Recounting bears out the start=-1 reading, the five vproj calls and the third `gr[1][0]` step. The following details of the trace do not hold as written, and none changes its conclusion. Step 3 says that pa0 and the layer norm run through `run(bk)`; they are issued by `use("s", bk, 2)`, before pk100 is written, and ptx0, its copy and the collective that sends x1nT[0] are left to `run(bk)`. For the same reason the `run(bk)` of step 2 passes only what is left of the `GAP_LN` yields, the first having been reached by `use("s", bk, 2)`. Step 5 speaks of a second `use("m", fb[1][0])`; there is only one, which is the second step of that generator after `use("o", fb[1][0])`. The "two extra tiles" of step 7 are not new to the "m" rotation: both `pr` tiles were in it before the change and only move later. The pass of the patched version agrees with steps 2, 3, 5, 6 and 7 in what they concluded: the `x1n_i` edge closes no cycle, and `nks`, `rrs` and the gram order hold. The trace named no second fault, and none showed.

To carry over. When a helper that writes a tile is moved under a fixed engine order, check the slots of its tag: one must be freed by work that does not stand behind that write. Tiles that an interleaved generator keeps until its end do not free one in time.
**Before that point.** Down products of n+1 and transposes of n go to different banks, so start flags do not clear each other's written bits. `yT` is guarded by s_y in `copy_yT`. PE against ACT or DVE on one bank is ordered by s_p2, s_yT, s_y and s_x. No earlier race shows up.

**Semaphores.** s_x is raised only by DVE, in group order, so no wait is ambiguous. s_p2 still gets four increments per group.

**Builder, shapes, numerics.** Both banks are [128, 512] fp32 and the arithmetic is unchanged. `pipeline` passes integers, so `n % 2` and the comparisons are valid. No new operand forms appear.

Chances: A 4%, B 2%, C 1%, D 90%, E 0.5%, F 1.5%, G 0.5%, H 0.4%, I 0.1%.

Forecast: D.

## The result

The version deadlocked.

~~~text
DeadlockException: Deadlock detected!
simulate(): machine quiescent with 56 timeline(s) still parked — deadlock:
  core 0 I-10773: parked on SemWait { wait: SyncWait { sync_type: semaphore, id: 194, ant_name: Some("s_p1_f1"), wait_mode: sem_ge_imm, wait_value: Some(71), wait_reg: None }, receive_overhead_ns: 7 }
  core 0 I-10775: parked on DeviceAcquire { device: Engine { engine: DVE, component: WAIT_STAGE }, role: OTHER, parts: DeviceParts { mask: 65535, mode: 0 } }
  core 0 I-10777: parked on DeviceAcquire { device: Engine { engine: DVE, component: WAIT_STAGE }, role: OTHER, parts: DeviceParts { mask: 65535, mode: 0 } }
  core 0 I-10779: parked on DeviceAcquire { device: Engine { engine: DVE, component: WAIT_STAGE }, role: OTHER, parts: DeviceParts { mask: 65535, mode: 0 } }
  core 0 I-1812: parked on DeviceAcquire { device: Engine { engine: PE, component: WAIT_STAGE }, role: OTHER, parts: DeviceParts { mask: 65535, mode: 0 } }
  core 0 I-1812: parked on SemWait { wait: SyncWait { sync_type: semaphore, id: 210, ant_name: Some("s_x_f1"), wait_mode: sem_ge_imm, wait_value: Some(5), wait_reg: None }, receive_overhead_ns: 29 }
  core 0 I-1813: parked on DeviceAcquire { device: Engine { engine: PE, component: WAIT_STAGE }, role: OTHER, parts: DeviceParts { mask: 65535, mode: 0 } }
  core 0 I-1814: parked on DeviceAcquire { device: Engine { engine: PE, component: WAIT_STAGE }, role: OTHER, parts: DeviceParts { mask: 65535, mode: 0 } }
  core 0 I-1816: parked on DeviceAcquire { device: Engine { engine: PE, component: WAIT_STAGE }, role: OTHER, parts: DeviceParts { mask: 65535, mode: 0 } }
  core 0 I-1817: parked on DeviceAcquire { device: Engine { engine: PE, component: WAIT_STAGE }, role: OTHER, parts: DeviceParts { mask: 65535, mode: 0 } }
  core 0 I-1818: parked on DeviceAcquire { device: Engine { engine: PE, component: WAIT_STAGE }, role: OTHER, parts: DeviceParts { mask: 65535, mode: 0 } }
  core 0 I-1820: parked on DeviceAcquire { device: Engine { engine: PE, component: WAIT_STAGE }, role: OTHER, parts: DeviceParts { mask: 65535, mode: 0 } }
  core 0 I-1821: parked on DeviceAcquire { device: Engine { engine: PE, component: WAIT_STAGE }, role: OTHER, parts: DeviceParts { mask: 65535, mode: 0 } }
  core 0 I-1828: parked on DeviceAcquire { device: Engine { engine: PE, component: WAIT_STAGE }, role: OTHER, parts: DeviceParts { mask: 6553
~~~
★ ★ ★ ★ ★
» What to do
Set aside each line above that includes the string "SyncWait" and report it.

» Answer below
  core 0 I-10773: parked on SemWait { wait: SyncWait { sync_type: semaphore, id: 194, ant_name: Some("s_p1_f1"), wait_mode: sem_ge_imm, wait_value: Some(71), wait_reg: None }, receive_overhead_ns: 7 }
  core 0 I-1812: parked on SemWait { wait: SyncWait { sync_type: semaphore, id: 210, ant_name: Some("s_x_f1"), wait_mode: sem_ge_imm, wait_value: Some(5), wait_reg: None }, receive_overhead_ns: 29 }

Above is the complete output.